### Problem to work on
Write every entry out again, exactly as given.

### Saved data entries
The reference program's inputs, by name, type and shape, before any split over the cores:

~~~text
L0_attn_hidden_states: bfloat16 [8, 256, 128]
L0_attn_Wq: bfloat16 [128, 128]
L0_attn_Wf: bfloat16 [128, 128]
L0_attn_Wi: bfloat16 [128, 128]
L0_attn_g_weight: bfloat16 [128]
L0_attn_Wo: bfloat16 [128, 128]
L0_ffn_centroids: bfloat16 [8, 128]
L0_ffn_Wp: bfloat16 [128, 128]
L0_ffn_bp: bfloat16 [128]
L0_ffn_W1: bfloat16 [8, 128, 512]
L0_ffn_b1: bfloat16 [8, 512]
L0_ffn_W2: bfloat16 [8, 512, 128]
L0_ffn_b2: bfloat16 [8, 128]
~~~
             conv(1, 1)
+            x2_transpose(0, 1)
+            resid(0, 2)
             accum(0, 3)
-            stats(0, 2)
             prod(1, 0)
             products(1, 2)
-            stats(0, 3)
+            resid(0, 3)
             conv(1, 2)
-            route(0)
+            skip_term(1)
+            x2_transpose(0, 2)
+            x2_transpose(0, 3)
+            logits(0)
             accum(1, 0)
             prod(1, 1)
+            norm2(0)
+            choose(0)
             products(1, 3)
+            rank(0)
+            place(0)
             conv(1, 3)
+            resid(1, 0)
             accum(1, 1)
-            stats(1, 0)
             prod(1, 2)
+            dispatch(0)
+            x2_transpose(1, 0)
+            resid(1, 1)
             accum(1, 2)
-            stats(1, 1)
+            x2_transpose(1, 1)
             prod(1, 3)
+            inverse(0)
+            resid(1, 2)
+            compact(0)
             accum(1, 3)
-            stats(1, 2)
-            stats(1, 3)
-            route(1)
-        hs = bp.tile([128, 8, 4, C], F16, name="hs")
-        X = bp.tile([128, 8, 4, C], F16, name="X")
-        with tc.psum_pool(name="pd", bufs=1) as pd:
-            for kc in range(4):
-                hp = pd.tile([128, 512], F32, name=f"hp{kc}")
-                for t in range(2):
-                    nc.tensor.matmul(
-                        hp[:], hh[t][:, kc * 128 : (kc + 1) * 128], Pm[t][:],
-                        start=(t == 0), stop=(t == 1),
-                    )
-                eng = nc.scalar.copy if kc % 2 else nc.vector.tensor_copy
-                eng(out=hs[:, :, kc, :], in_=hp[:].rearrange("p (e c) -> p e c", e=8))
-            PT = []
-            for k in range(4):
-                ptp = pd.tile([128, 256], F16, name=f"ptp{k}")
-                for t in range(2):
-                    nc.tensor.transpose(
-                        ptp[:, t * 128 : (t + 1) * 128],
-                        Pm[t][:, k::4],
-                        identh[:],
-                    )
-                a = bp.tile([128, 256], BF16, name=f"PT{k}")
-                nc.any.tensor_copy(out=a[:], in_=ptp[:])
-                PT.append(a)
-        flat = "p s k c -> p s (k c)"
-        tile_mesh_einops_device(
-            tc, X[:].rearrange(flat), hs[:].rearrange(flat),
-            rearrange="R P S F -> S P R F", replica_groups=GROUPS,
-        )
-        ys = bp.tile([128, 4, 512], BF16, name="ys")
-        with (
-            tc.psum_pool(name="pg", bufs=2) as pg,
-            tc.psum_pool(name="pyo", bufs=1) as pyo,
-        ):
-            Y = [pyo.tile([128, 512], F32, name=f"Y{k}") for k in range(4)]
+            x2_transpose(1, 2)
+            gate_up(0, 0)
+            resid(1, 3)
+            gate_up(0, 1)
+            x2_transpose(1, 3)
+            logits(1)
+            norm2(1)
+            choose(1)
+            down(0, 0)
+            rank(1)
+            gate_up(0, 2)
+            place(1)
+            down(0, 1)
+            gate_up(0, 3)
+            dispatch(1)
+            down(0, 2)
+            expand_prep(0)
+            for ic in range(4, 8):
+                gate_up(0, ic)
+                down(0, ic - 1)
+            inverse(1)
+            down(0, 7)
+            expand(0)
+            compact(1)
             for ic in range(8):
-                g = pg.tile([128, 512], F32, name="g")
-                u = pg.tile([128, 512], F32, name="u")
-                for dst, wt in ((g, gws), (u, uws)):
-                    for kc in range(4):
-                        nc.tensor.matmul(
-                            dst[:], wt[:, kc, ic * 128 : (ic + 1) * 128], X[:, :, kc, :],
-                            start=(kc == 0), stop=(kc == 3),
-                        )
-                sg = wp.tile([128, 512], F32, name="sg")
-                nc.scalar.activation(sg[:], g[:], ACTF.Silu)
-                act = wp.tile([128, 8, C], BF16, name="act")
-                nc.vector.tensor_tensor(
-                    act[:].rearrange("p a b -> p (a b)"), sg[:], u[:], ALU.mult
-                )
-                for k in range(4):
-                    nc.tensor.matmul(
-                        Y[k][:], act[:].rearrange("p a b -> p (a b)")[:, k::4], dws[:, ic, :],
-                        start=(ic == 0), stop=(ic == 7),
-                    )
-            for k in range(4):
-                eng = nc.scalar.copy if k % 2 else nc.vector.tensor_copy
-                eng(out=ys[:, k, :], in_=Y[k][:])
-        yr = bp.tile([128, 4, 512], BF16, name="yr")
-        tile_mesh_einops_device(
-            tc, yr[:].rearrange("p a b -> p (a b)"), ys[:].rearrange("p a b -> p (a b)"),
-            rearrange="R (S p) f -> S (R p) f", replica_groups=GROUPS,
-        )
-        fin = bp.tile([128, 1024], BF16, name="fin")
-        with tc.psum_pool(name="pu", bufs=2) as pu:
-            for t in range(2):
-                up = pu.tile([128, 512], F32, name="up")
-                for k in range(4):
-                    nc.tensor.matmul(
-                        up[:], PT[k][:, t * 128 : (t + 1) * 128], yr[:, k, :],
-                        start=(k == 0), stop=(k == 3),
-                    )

### Finished task
The reference program's inputs, by name, type and shape, before any split over the cores:

~~~text
L0_attn_hidden_states: bfloat16 [8, 256, 128]
L0_attn_Wq: bfloat16 [128, 128]
L0_attn_Wf: bfloat16 [128, 128]
L0_attn_Wi: bfloat16 [128, 128]
L0_attn_g_weight: bfloat16 [128]
L0_attn_Wo: bfloat16 [128, 128]
L0_ffn_centroids: bfloat16 [8, 128]
L0_ffn_Wp: bfloat16 [128, 128]
L0_ffn_bp: bfloat16 [128]
L0_ffn_W1: bfloat16 [8, 128, 512]
L0_ffn_b1: bfloat16 [8, 512]
L0_ffn_W2: bfloat16 [8, 512, 128]
L0_ffn_b2: bfloat16 [8, 128]
~~~
             conv(1, 1)
+            x2_transpose(0, 1)
+            resid(0, 2)
             accum(0, 3)
-            stats(0, 2)
             prod(1, 0)
             products(1, 2)
-            stats(0, 3)
+            resid(0, 3)
             conv(1, 2)
-            route(0)
+            skip_term(1)
+            x2_transpose(0, 2)
+            x2_transpose(0, 3)
+            logits(0)
             accum(1, 0)
             prod(1, 1)
+            norm2(0)
+            choose(0)
             products(1, 3)
+            rank(0)
+            place(0)
             conv(1, 3)
+            resid(1, 0)
             accum(1, 1)
-            stats(1, 0)
             prod(1, 2)
+            dispatch(0)
+            x2_transpose(1, 0)
+            resid(1, 1)
             accum(1, 2)
-            stats(1, 1)
+            x2_transpose(1, 1)
             prod(1, 3)
+            inverse(0)
+            resid(1, 2)
+            compact(0)
             accum(1, 3)
-            stats(1, 2)
-            stats(1, 3)
-            route(1)
-        hs = bp.tile([128, 8, 4, C], F16, name="hs")
-        X = bp.tile([128, 8, 4, C], F16, name="X")
-        with tc.psum_pool(name="pd", bufs=1) as pd:
-            for kc in range(4):
-                hp = pd.tile([128, 512], F32, name=f"hp{kc}")
-                for t in range(2):
-                    nc.tensor.matmul(
-                        hp[:], hh[t][:, kc * 128 : (kc + 1) * 128], Pm[t][:],
-                        start=(t == 0), stop=(t == 1),
-                    )
-                eng = nc.scalar.copy if kc % 2 else nc.vector.tensor_copy
-                eng(out=hs[:, :, kc, :], in_=hp[:].rearrange("p (e c) -> p e c", e=8))
-            PT = []
-            for k in range(4):
-                ptp = pd.tile([128, 256], F16, name=f"ptp{k}")
-                for t in range(2):
-                    nc.tensor.transpose(
-                        ptp[:, t * 128 : (t + 1) * 128],
-                        Pm[t][:, k::4],
-                        identh[:],
-                    )
-                a = bp.tile([128, 256], BF16, name=f"PT{k}")
-                nc.any.tensor_copy(out=a[:], in_=ptp[:])
-                PT.append(a)
-        flat = "p s k c -> p s (k c)"
-        tile_mesh_einops_device(
-            tc, X[:].rearrange(flat), hs[:].rearrange(flat),
-            rearrange="R P S F -> S P R F", replica_groups=GROUPS,
-        )
-        ys = bp.tile([128, 4, 512], BF16, name="ys")
-        with (
-            tc.psum_pool(name="pg", bufs=2) as pg,
-            tc.psum_pool(name="pyo", bufs=1) as pyo,
-        ):
-            Y = [pyo.tile([128, 512], F32, name=f"Y{k}") for k in range(4)]
+            x2_transpose(1, 2)
+            gate_up(0, 0)
+            resid(1, 3)
+            gate_up(0, 1)
+            x2_transpose(1, 3)
+            logits(1)
+            norm2(1)
+            choose(1)
+            down(0, 0)
+            rank(1)
+            gate_up(0, 2)
+            place(1)
+            down(0, 1)
+            gate_up(0, 3)
+            dispatch(1)
+            down(0, 2)
+            expand_prep(0)
+            for ic in range(4, 8):
+                gate_up(0, ic)
+                down(0, ic - 1)
+            inverse(1)
+            down(0, 7)
+            expand(0)
+            compact(1)
             for ic in range(8):
-                g = pg.tile([128, 512], F32, name="g")
-                u = pg.tile([128, 512], F32, name="u")
-                for dst, wt in ((g, gws), (u, uws)):
-                    for kc in range(4):
-                        nc.tensor.matmul(
-                            dst[:], wt[:, kc, ic * 128 : (ic + 1) * 128], X[:, :, kc, :],
-                            start=(kc == 0), stop=(kc == 3),
-                        )
-                sg = wp.tile([128, 512], F32, name="sg")
-                nc.scalar.activation(sg[:], g[:], ACTF.Silu)
-                act = wp.tile([128, 8, C], BF16, name="act")
-                nc.vector.tensor_tensor(
-                    act[:].rearrange("p a b -> p (a b)"), sg[:], u[:], ALU.mult
-                )
-                for k in range(4):
-                    nc.tensor.matmul(
-                        Y[k][:], act[:].rearrange("p a b -> p (a b)")[:, k::4], dws[:, ic, :],
-                        start=(ic == 0), stop=(ic == 7),
-                    )
-            for k in range(4):
-                eng = nc.scalar.copy if k % 2 else nc.vector.tensor_copy
-                eng(out=ys[:, k, :], in_=Y[k][:])
-        yr = bp.tile([128, 4, 512], BF16, name="yr")
-        tile_mesh_einops_device(
-            tc, yr[:].rearrange("p a b -> p (a b)"), ys[:].rearrange("p a b -> p (a b)"),
-            rearrange="R (S p) f -> S (R p) f", replica_groups=GROUPS,
-        )
-        fin = bp.tile([128, 1024], BF16, name="fin")
-        with tc.psum_pool(name="pu", bufs=2) as pu:
-            for t in range(2):
-                up = pu.tile([128, 512], F32, name="up")
-                for k in range(4):
-                    nc.tensor.matmul(
-                        up[:], PT[k][:, t * 128 : (t + 1) * 128], yr[:, k, :],
-                        start=(k == 0), stop=(k == 3),
-                    )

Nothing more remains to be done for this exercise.